The UK is home to two of the richest ten regions in Northern Europe and six of its ten poorest regions.
Such massive disparity of wealth and advantage is entirely the fault of our inept, party-politically-obsessed political system in Westminster.
Disparity and disadvantage in the UK has absolutely nothing whatsoever to do with UK membership of the EU.
Indeed, if you look at developmental projects undertaken in the poorest areas of our country, you’ll see that more funding has come from EU development funds than from UK funds.
Frankly, this situation is scandalous, and Westminster politicians should be hanging their heads in shame.

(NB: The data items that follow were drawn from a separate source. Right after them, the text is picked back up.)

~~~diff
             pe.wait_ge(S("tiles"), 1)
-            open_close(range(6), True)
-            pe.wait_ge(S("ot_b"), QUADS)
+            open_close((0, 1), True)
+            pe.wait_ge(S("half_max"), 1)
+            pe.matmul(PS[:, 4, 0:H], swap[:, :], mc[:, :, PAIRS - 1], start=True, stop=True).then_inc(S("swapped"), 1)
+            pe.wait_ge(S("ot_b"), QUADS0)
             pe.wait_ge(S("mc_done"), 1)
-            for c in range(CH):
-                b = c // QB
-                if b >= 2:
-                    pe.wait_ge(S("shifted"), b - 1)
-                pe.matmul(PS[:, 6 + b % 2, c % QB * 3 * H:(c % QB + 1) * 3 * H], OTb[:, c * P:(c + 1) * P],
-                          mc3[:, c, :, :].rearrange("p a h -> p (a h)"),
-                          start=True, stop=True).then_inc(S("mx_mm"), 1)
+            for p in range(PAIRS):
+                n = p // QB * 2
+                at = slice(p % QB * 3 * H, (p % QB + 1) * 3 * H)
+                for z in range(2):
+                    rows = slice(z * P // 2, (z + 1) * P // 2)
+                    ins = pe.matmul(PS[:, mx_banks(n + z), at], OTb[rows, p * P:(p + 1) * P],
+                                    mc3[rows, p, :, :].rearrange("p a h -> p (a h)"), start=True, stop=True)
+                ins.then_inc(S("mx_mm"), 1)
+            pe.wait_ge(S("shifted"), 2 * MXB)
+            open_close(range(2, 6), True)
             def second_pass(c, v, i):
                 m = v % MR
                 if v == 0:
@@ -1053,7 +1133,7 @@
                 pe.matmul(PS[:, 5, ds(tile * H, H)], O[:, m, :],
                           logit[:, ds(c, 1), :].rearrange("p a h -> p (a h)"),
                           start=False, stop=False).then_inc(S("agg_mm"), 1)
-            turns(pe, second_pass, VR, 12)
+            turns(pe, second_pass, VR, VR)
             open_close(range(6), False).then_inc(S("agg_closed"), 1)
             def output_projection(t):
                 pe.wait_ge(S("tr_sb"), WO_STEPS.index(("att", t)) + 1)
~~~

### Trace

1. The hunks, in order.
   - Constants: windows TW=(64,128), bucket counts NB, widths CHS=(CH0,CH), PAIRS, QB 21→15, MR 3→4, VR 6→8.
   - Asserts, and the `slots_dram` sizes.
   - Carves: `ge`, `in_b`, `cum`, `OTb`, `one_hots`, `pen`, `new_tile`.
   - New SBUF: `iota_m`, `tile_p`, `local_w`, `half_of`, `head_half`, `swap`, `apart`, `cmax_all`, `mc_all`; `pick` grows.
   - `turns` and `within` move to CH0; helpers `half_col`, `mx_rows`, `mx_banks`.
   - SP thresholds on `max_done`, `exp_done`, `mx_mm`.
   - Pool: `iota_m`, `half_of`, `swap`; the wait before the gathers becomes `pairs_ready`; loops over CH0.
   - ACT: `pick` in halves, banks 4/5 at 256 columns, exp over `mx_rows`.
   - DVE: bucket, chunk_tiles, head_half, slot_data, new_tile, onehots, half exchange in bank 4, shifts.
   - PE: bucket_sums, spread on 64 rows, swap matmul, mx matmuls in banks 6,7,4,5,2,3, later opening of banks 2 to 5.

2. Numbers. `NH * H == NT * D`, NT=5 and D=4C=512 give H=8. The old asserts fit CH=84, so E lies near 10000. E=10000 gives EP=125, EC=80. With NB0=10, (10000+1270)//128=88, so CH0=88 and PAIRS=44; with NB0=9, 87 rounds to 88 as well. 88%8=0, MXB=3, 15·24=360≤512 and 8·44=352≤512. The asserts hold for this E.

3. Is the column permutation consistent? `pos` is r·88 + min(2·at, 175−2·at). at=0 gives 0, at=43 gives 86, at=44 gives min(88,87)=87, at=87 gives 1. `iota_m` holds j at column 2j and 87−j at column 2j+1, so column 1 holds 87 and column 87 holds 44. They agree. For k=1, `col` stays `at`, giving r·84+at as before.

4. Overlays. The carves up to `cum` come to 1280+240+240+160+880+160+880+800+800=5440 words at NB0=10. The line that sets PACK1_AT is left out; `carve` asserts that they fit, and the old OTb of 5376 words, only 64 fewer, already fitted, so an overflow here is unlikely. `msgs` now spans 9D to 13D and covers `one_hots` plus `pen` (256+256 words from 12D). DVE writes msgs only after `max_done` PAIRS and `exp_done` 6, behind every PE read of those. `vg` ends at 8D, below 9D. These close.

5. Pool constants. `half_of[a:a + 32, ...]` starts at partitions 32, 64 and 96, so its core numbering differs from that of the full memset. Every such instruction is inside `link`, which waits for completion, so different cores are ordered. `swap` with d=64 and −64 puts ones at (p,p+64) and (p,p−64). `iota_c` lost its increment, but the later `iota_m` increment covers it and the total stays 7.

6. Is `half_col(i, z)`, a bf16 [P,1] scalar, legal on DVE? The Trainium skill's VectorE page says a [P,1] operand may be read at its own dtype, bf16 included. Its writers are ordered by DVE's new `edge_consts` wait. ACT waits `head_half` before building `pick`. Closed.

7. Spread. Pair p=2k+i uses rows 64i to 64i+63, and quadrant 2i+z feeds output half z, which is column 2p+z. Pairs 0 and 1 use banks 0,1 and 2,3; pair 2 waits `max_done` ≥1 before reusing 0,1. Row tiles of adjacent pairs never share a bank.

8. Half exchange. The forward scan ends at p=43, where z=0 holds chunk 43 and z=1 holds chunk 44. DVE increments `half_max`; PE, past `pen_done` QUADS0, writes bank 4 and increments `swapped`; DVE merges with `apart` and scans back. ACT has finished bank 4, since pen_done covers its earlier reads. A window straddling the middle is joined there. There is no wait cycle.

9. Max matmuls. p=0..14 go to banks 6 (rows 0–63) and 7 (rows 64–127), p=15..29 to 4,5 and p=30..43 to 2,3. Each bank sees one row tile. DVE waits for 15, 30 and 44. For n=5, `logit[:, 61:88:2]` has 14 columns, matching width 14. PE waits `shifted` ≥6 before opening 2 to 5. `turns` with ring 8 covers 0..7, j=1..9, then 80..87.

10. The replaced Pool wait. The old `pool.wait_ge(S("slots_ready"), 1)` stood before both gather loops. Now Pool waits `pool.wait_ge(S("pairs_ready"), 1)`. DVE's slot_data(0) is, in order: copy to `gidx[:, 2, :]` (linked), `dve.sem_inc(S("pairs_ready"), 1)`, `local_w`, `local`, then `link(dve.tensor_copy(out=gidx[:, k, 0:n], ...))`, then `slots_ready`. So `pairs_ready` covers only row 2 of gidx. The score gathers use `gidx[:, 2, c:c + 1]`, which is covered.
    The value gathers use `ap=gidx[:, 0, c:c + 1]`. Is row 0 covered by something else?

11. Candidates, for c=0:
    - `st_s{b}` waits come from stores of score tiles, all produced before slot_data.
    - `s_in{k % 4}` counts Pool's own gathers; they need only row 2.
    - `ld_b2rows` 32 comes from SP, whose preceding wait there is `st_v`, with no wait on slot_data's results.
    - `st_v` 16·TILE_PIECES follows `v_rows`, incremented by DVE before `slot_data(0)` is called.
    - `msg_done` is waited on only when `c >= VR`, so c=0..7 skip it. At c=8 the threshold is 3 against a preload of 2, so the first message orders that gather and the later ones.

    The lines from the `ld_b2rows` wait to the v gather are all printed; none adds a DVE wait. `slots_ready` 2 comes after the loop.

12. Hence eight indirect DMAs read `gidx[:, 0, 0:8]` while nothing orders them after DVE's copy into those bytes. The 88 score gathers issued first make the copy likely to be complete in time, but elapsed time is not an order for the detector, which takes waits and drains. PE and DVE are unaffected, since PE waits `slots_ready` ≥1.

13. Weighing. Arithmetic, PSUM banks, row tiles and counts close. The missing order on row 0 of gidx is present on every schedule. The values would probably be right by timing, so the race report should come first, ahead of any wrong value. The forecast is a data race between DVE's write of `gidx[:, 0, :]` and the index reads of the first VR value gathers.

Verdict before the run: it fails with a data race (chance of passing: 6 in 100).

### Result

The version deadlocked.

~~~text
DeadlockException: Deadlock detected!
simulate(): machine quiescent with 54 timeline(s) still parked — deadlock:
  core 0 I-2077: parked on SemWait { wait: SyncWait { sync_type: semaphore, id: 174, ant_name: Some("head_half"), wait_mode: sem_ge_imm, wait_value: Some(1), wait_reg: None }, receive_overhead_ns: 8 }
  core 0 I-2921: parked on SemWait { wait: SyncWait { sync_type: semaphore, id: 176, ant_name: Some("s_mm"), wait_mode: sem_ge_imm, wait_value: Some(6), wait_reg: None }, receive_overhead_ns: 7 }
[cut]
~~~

However, if we leave the EU with ‘No Deal’ on October 31 things can only get far worse for three, key reasons: (1) our economy will be massively adversely affected, leaving less money for our government to start reversing the consequences of Tory Austerity and decades of disproportional investment in the richest areas of our country; (2) just as Brexit has totally consumed attention in Westminster for over three years – at the expense of everything else – a No Deal Brexit outcome will continue doing so for probably another 15 years or more, as we seek to re-negotiate 129 international trade agreements and over 750 other international agreements from which we currently benefit by virtue of EU membership; and (3) “Global Britain” will be left behind by the trade deals the EU is currently doing around the world.
For instance, recently, the EU has agreed trade agreements with Canada, Japan (the world’s third largest economy), South Korea, Vietnam, Singapore (hence allowing James Dyson to move his firm’s production from the UK for his added personal profit), and, most significantly, the EU’s agreement with whole ‘Mercosur’ free trade area (encompassing Argentina, Brazil, Paraguay and Uruguay, with Bolivia and six other states about to join).
The market created by the EU-Mercosur deal now constitutes the largest in the world, and will bring down tariffs on many goods for more than 700 million people.
In contrast, there’s no chance the UK can even begin keeping up with the EU’s trade negotiators, widely seen as the best in the world. Nor can the UK afford to compete in this space, as we currently share the cost of EU trade negotiations with our 27 other EU nations, whereas, in future, we’ll have to fund future trade negotiations at our own expense (at 27-times the cost and with no trade negotiators capable of matching the EU).
As a recipe for disaster, you couldn’t make this up.